Data warehouses are an effective tool for storing and performing big data analytics. Designing a date warehouse is also fun!
I chose BigQuery for generating wildfire related analytics in my fireAlert.app platform (the side project is also documented here). However, I am undecided on the method of streaming/batch loading and transforming the data.
Hands-on comparison of Cloud Functions and Dataflow (I wrote my implementations in Python and Apache Beam/Python, respectively) point me towards using Cloud Functions instead of Dataflow (at least initially).
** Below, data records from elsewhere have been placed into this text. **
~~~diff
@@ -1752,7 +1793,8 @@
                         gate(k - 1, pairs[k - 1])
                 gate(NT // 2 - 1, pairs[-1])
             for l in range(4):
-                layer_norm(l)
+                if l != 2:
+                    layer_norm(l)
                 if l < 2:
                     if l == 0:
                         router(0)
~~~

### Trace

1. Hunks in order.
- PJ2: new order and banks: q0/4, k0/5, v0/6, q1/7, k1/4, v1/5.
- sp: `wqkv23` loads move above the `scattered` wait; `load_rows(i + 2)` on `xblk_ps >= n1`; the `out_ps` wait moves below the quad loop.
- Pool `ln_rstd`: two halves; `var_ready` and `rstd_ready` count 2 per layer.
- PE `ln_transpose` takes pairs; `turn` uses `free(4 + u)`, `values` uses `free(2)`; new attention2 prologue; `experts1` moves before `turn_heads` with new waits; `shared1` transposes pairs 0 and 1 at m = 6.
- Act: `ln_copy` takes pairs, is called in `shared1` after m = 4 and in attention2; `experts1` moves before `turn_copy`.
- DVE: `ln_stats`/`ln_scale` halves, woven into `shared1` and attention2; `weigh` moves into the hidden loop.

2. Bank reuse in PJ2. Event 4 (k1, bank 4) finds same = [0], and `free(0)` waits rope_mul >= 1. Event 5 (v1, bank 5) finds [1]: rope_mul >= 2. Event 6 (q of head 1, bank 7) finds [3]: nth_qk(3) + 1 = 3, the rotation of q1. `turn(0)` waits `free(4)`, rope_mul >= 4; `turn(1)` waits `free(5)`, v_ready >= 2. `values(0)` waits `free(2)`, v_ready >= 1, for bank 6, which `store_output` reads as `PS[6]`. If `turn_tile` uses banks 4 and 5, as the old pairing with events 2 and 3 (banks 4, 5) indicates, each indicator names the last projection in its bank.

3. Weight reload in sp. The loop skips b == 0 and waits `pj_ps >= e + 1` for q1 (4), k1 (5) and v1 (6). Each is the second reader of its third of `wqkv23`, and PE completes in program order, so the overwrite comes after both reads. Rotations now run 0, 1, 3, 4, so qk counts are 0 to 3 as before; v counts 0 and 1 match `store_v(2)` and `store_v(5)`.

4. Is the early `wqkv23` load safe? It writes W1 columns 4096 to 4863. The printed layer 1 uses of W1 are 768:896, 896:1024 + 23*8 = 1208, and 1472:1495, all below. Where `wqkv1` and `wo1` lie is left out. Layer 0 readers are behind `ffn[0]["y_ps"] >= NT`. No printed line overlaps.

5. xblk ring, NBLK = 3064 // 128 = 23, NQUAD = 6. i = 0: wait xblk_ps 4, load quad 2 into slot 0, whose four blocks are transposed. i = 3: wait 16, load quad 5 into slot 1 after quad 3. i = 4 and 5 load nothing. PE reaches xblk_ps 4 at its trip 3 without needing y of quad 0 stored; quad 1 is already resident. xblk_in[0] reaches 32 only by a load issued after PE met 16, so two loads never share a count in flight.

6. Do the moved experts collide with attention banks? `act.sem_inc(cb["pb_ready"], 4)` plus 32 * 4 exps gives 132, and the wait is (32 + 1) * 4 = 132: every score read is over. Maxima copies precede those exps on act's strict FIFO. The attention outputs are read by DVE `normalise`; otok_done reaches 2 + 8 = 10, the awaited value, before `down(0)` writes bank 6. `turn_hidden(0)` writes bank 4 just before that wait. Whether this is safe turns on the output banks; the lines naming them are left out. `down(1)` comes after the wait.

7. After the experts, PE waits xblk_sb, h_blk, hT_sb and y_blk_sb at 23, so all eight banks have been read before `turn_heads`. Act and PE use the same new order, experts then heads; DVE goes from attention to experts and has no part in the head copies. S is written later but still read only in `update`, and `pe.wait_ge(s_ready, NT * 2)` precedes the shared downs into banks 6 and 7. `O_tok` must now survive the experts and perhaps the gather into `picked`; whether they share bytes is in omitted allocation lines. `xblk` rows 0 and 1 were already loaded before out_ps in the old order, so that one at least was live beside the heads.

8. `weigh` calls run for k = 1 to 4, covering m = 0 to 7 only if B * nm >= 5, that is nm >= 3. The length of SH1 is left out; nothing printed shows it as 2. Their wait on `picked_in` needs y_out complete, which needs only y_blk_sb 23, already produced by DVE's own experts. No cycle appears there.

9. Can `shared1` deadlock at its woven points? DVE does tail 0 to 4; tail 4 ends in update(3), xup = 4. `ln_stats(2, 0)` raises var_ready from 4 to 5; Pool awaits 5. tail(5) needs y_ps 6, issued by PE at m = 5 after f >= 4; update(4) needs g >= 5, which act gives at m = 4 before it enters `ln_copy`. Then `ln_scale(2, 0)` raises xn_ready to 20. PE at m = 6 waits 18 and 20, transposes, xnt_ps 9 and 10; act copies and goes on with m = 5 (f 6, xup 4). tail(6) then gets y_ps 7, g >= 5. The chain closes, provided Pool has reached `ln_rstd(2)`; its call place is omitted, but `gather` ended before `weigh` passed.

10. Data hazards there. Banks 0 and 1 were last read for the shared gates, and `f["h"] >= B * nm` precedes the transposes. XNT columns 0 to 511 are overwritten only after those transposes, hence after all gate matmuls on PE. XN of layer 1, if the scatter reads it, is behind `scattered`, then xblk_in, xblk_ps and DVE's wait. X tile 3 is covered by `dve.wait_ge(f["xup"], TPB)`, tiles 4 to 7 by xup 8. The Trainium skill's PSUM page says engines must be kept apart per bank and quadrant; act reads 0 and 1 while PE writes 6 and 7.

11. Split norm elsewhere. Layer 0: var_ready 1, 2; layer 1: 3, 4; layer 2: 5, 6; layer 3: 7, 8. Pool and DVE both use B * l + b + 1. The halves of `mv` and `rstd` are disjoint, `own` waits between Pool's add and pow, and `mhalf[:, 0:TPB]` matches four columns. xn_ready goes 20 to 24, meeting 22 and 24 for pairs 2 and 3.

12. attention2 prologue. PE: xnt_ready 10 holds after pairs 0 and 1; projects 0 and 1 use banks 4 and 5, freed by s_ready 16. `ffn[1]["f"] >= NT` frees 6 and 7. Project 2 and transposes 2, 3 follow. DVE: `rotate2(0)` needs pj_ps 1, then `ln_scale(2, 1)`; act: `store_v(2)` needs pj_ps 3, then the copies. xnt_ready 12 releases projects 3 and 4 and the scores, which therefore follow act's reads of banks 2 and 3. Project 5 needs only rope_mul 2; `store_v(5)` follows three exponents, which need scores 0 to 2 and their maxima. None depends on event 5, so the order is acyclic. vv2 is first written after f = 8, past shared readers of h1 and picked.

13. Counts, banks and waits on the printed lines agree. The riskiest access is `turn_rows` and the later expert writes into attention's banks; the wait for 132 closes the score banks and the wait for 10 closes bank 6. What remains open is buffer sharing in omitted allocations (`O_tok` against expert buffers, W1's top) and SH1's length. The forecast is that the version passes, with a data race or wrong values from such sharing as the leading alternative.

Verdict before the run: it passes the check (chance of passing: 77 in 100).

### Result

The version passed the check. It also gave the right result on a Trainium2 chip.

For my present use case, cloud functions demonstrate the advantage of being simple and inexpensive. Dataflow is more expensive and seems kind of slow to spin-up, but may be more suitable for more complex data transformations. I am not yet ready to make a a conclusive statement on this topic.
I am also now acutely aware of the problem of data duplication in data pipelines. When I batch insert data into Bigquery, I have to be mindful of how I gather the data through Cloud Functions and manage my datasets and tables.
For example, the satellite hotspot data I retrieve from NASA FIRMS, is a 24-hour rolling data source. If I update the data every 15 minutes, I risk batch loading the same data multiple times. One mitigation technique I have considered is maintaining a realtime 24-hr table that overwrites the table during each batch load and once daily appends to separate archive table.
The ultimate goal of designing a data warehouse is to generate valuable and insightful analytics. I hope to build a warehouse that can do just that with wildfire related data. The NASA Firms data is the first of several useful datasets I will aggregate.